Bamsoet meminta aturan penyadapan di KPK perlu diatur lebih jelas dan rigit, semisal dalam kode etik. Karena sebelum berlakunya UU No.19 tahun 2019 tentang KPK yang baru, ada juga hasil sadapan KPK yang tidak berkaitan langsung dengan perkara pokok yang ditangani KPK, tetapi kemudian bocor ke publik.
"Dalam rekomendasi Panitia Khusus Angket DPR RI tentang Pelaksanaan Tugas dan Kewenangan Komisi Pemberantasan Korupsi (Pansus Angket KPK) tahun 2018, merekomendasikan hasil penyelidikan terkait pelaksanaan tugas dan kewenangan KPK. Termasuk larangan pelaksanaan penyadapan kepada seseorang yang tidak terkait perkara pokok.
Misalnya, penyadapan yang menyangkut hubungan pribadi tersangka, bahkan terkait urusan suami-istri yang kemudian diperdengarkan di pengadilan.
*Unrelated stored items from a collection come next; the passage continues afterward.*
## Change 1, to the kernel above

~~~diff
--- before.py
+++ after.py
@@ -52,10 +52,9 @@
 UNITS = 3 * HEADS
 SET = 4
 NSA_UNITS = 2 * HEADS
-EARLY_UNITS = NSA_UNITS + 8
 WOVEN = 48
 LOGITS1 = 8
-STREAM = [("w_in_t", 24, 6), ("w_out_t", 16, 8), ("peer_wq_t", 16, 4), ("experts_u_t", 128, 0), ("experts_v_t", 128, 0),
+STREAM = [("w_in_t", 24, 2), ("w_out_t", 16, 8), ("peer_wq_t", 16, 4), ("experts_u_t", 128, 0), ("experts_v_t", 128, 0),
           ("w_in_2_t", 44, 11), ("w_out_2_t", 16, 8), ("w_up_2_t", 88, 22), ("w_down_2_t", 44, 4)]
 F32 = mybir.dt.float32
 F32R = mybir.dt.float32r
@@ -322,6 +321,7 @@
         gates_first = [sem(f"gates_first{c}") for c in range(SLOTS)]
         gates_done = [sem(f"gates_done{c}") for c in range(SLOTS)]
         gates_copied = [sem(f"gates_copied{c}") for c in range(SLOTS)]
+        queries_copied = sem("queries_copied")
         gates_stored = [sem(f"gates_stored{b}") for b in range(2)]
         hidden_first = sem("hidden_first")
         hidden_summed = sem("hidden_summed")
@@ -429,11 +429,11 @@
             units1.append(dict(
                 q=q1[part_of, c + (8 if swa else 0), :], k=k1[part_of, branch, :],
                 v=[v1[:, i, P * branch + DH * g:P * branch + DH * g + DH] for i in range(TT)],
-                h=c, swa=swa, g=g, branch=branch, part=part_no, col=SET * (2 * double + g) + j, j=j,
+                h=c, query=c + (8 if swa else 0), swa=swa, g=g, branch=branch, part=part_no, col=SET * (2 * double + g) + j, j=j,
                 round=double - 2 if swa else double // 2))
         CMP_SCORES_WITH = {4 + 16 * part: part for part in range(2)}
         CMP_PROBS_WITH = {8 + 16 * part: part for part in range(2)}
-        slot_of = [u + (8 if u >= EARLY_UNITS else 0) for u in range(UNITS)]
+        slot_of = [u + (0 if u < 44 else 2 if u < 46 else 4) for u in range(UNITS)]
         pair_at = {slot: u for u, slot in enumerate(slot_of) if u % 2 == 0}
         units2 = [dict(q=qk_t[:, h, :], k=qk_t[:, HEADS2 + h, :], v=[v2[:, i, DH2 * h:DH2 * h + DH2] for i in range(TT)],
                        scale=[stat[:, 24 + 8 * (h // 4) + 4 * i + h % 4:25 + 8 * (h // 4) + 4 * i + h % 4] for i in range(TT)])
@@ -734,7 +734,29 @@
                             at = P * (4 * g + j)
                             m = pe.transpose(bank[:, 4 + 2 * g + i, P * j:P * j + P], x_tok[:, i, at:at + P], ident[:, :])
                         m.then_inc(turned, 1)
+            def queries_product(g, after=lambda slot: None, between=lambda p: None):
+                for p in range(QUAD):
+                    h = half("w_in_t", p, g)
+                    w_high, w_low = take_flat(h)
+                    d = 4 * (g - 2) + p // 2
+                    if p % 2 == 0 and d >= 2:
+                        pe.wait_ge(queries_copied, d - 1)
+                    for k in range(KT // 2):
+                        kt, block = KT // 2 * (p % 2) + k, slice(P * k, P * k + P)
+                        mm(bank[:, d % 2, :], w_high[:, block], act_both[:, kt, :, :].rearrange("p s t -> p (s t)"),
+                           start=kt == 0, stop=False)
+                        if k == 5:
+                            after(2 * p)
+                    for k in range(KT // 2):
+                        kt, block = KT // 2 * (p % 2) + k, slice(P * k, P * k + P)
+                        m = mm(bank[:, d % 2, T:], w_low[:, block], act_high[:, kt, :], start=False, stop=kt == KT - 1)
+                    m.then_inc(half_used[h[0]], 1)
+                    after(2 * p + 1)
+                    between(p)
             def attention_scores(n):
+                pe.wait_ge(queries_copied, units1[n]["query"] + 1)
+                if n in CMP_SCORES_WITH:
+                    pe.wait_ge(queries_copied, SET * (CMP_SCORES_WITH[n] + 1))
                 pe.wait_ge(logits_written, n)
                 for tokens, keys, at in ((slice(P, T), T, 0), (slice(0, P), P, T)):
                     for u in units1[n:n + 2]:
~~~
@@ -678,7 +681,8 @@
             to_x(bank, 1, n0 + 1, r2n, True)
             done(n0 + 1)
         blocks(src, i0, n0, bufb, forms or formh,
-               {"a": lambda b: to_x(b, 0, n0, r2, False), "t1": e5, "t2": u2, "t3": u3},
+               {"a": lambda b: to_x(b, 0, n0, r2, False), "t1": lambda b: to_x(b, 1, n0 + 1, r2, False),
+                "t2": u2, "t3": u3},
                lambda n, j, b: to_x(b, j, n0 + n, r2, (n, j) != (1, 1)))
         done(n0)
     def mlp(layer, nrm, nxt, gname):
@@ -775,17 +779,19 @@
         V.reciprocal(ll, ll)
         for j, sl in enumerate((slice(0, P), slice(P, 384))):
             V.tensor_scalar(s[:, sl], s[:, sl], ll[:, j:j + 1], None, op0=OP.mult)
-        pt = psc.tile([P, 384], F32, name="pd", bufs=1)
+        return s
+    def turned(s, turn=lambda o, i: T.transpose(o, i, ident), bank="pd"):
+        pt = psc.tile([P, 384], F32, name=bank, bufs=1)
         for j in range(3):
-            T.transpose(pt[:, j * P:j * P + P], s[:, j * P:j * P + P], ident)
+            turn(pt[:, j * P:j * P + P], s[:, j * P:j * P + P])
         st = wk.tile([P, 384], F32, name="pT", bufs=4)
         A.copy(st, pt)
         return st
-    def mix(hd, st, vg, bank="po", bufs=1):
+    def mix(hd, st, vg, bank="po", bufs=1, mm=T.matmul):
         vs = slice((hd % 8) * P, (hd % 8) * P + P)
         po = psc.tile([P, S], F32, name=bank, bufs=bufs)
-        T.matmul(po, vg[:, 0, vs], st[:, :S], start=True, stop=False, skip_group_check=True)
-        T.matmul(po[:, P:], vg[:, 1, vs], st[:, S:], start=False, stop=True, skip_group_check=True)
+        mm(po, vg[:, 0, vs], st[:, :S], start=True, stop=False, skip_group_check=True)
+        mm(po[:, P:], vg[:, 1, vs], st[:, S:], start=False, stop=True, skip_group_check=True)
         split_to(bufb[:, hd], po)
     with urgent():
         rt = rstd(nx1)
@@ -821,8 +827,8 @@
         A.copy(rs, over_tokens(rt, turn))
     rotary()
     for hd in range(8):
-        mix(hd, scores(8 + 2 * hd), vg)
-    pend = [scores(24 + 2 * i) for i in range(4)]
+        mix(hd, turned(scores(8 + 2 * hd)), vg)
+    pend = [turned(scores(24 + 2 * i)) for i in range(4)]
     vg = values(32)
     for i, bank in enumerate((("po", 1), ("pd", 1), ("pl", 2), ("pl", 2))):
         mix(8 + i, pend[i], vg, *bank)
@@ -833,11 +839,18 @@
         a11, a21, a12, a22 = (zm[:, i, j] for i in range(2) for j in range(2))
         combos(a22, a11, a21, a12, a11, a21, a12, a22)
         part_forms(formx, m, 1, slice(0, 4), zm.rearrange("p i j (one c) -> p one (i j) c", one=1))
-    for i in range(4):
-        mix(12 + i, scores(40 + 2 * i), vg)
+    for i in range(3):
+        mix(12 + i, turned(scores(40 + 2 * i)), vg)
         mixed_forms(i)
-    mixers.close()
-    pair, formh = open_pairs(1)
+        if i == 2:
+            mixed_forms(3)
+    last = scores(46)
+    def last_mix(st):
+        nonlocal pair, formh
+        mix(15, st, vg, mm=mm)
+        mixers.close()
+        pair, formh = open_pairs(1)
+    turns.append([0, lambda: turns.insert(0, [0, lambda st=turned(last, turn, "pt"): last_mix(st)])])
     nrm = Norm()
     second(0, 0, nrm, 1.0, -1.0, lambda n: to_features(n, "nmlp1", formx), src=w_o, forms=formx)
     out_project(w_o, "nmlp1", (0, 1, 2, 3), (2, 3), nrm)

Lalu ditekankan juga harus ada batas waktu, hasil penyadapan yang tidak terkait perkara itu dihapuskan," ujar Bamsoet dalam fit and proper test calon Dewan Pengawas KPK di Komisi III DPR RI Jakarta, Rabu (20/11/24).
Mantan Ketua Komisi III DPR RI ke-7 bidang Hukum dan Keamanan ini menjelaskan, aturan penyadapan di KPK diatur dalam UU No. 19 Tahun 2019 tentang KPK yang menyatakan bahwa penyadapan dapat dilakukan dalam rangka penyelidikan tindak pidana korupsi.
Namun, tidak ada penjelasan yang rinci mengenai batasan dan kriteria apa yang dapat dikategorikan sebagai informasi yang relevan. Hal ini mengakibatkan penyadapan dilakukan secara luas, tanpa filter yang jelas, dan menghasilkan data yang tidak selalu relevan dengan perkara pokok yang sedang diselidiki.